Он вышел и тихо закрыл за собой дверь. Спустился вниз, сел на самой нижней ступеньке, обхватив руками голову и не зная, что делать дальше. В отдалении слышались какие-то шаги, голоса, какие-то шорохи, и потом, не отнимая от лица влажных пальцев, Гвин увидел — или ему показалось, — как перед ним остановилась пара ботинок, а может, туфель; они обошли его с обеих сторон, половицы слегка скрипели под ними… И потом он опять был один, со своими мыслями, и никто так и не назвал его по имени…

У себя в комнате Роджер сказал, закрывая дверь:

— Я и не знал, что он умеет плакать. Даже противно немного.

Он положил фотоснимки на свою кровать.

— Ты никогда не плакал? — спросила Элисон.

Роджер натянул нейлоновую бечевку в углу комнаты, начал развешивать фотографии.
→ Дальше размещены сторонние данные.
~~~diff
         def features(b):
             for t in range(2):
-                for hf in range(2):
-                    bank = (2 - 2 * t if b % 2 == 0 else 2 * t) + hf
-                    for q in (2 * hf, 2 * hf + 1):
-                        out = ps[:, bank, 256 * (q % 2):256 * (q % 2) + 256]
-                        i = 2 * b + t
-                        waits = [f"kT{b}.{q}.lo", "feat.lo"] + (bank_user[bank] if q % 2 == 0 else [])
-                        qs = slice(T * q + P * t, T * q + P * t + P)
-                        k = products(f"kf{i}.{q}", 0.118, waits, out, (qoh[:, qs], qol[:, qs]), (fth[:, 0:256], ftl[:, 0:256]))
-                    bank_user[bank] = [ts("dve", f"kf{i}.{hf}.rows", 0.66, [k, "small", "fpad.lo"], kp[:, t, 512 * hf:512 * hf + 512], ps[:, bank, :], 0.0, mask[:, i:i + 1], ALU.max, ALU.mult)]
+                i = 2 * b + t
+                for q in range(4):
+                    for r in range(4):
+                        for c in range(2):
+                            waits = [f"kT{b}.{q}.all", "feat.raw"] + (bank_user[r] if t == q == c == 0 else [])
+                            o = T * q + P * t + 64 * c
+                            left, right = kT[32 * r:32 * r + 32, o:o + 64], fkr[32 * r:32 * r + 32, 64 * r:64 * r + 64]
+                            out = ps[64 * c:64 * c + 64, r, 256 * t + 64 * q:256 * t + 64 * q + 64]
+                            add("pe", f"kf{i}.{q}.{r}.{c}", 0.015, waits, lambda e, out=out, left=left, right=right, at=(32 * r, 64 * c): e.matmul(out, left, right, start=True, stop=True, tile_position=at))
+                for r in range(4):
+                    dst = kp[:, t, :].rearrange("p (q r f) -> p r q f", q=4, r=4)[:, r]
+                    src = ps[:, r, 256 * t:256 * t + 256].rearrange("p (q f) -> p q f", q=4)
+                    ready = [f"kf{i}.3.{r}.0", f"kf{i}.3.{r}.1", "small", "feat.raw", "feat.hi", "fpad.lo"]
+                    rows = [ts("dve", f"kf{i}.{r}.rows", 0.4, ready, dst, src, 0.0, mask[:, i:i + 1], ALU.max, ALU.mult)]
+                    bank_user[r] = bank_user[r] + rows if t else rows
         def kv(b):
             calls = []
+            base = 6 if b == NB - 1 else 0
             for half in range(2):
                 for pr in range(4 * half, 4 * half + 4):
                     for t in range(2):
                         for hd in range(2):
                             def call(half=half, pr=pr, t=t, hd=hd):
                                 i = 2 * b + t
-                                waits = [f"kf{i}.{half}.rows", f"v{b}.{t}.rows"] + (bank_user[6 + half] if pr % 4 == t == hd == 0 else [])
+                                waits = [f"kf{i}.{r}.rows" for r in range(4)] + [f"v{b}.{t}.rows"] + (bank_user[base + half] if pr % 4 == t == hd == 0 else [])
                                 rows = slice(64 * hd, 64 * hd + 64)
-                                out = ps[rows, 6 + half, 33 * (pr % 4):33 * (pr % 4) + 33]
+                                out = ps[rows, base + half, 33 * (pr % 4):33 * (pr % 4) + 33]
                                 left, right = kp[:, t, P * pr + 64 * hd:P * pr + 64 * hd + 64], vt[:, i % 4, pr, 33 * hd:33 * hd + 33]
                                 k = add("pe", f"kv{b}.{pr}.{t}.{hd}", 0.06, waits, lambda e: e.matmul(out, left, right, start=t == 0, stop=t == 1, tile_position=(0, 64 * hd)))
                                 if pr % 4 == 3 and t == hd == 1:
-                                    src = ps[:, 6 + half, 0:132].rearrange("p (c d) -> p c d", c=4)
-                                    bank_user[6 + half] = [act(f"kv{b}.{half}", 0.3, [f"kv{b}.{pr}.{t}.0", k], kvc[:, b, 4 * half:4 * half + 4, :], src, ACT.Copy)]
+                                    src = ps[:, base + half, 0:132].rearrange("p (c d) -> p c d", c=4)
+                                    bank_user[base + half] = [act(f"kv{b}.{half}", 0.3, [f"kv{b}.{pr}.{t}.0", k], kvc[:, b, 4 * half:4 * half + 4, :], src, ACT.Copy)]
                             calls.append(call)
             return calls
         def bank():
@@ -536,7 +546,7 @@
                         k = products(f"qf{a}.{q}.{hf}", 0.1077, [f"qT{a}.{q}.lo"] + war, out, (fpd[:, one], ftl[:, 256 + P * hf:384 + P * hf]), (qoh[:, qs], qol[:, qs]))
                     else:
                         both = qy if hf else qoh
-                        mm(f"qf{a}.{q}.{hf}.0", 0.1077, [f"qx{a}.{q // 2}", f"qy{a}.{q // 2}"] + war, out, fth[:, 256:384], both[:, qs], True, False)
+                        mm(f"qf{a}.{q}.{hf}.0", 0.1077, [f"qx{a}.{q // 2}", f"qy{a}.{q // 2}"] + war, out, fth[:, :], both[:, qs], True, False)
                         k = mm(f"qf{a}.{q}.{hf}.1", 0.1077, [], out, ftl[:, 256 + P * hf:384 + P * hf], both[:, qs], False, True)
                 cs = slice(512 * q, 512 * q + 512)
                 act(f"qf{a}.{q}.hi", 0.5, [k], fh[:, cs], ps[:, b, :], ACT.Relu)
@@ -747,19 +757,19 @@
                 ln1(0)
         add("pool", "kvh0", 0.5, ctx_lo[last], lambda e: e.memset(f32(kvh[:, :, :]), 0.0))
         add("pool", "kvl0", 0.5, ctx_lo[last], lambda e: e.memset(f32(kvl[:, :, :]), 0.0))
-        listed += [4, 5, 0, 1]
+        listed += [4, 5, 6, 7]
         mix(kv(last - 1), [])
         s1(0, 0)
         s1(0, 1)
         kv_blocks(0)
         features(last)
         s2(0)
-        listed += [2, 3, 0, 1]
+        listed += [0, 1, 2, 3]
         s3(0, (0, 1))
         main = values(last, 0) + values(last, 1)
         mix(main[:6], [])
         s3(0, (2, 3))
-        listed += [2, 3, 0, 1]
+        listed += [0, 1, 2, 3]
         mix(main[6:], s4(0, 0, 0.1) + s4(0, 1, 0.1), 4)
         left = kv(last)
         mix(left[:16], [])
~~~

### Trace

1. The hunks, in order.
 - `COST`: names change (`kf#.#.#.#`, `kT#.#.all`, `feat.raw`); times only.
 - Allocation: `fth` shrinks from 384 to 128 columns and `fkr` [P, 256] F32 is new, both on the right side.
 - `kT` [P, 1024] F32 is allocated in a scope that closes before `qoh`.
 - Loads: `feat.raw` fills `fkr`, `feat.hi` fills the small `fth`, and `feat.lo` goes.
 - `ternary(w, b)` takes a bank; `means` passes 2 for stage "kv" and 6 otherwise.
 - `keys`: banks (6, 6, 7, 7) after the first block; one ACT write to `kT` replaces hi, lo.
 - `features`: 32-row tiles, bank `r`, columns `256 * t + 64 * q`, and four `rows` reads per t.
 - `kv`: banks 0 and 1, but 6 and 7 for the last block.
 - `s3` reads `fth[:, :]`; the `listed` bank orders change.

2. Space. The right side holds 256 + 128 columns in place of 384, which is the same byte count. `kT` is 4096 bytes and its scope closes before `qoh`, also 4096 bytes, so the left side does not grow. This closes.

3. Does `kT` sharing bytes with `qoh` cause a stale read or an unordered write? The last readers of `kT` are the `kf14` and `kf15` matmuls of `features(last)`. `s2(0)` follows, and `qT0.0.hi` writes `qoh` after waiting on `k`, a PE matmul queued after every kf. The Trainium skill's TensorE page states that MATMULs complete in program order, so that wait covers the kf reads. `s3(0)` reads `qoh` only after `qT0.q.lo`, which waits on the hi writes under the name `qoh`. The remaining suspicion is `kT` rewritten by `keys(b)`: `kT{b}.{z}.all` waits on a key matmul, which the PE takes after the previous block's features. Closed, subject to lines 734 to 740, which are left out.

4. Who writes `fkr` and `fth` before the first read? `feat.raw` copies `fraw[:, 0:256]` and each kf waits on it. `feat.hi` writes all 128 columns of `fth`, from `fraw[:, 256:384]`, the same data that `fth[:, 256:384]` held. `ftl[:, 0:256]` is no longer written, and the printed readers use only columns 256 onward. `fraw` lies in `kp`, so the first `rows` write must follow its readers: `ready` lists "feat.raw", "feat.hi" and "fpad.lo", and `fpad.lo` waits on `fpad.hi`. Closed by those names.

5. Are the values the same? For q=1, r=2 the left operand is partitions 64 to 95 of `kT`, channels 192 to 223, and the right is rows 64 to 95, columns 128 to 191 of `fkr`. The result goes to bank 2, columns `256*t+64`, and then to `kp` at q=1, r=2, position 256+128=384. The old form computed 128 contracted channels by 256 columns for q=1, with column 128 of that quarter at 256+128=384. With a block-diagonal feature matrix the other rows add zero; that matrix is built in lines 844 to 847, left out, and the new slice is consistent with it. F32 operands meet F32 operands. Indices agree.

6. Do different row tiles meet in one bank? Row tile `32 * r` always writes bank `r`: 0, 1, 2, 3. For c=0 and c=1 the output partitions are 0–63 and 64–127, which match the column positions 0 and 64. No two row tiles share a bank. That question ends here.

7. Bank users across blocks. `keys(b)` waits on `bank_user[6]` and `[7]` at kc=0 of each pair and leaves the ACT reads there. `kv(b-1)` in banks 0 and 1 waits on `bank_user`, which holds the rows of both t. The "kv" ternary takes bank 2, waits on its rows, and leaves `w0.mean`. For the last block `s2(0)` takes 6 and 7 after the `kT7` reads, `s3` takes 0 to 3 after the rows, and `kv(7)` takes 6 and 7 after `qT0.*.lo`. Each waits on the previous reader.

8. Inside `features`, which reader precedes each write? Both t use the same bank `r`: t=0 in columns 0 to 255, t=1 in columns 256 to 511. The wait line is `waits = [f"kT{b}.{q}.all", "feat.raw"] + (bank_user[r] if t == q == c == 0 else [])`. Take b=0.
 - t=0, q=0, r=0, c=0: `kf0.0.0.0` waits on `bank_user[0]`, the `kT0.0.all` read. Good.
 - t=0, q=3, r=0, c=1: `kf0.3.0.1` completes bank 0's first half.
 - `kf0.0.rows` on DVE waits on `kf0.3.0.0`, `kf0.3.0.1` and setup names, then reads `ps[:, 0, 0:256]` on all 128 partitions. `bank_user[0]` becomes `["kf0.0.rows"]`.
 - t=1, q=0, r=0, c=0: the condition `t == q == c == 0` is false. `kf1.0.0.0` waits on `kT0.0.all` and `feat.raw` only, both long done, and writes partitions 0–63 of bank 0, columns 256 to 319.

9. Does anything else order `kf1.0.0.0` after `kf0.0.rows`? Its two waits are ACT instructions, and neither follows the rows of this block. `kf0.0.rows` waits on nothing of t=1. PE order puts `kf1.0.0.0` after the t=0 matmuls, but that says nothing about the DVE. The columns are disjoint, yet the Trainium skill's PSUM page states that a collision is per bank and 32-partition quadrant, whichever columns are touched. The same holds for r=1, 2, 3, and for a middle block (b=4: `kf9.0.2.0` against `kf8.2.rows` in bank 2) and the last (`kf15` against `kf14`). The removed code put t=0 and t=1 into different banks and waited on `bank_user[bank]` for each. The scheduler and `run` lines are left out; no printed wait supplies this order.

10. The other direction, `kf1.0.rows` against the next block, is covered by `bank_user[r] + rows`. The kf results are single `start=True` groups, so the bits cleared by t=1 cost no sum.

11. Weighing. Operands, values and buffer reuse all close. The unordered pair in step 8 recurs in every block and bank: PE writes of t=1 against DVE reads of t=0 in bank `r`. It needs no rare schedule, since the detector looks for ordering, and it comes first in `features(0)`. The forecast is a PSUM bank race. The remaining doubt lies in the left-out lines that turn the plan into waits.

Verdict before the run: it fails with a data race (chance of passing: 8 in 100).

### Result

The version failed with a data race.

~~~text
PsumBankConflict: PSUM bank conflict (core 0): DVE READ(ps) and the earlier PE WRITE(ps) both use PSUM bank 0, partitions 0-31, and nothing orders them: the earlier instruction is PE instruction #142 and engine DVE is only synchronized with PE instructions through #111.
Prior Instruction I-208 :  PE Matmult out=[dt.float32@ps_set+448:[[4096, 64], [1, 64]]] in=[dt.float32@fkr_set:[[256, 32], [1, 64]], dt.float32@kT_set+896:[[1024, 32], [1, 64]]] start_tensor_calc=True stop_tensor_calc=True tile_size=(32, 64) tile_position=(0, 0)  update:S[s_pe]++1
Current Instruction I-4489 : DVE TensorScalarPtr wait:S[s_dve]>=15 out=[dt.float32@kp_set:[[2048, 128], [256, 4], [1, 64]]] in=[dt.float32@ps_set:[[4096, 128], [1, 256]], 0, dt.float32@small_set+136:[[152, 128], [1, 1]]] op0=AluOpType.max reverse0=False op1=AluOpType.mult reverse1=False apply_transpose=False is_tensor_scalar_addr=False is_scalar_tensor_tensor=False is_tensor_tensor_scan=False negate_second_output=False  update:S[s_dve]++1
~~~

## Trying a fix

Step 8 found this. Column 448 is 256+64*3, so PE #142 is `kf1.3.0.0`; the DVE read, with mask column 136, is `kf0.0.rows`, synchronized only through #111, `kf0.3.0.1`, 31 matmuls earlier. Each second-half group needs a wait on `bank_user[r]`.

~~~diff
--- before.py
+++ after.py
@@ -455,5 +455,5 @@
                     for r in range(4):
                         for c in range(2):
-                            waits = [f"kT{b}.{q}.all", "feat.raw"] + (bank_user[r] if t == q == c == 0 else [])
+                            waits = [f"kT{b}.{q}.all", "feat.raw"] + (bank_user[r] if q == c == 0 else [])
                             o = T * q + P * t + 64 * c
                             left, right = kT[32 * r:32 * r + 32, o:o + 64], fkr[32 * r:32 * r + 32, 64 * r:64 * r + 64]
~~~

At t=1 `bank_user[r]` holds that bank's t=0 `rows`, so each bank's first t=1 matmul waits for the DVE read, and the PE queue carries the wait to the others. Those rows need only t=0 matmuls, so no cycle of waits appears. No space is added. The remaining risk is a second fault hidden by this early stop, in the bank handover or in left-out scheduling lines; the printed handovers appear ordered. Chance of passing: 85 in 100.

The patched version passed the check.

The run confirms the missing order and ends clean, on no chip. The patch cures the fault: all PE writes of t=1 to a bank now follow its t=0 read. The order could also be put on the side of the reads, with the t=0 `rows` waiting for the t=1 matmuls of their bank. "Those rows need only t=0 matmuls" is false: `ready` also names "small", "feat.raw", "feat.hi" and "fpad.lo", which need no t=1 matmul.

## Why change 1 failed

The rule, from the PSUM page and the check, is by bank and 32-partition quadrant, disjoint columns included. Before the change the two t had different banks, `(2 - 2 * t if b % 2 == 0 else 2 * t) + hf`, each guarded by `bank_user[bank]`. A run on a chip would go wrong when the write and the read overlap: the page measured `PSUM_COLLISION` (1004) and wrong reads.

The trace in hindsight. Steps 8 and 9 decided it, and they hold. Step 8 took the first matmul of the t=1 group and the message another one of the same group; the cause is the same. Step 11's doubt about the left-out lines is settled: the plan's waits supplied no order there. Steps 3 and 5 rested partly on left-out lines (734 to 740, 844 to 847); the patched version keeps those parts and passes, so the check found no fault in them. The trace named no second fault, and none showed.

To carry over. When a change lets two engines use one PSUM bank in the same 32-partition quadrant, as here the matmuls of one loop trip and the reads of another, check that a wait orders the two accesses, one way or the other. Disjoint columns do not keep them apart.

— Не плакал? — повторила Элисон.

— Не задавай дурацких вопросов, — сказал Роджер.

— Ты не ответил.

— Может быть, плакал. Много лет назад. Только не у всех на глазах.

— А когда твоя мать ушла от вас?

— Заткнись!

— Не груби.

— Ты по крайней мере еще не видела, как я плачу, — сказал Роджер.

— Я только спросила.

— А я только ответил. Заткнись!

— Не знаю, что ты так переживаешь из-за своих родителей, — сказала Элисон. — По-моему, вы только выиграли.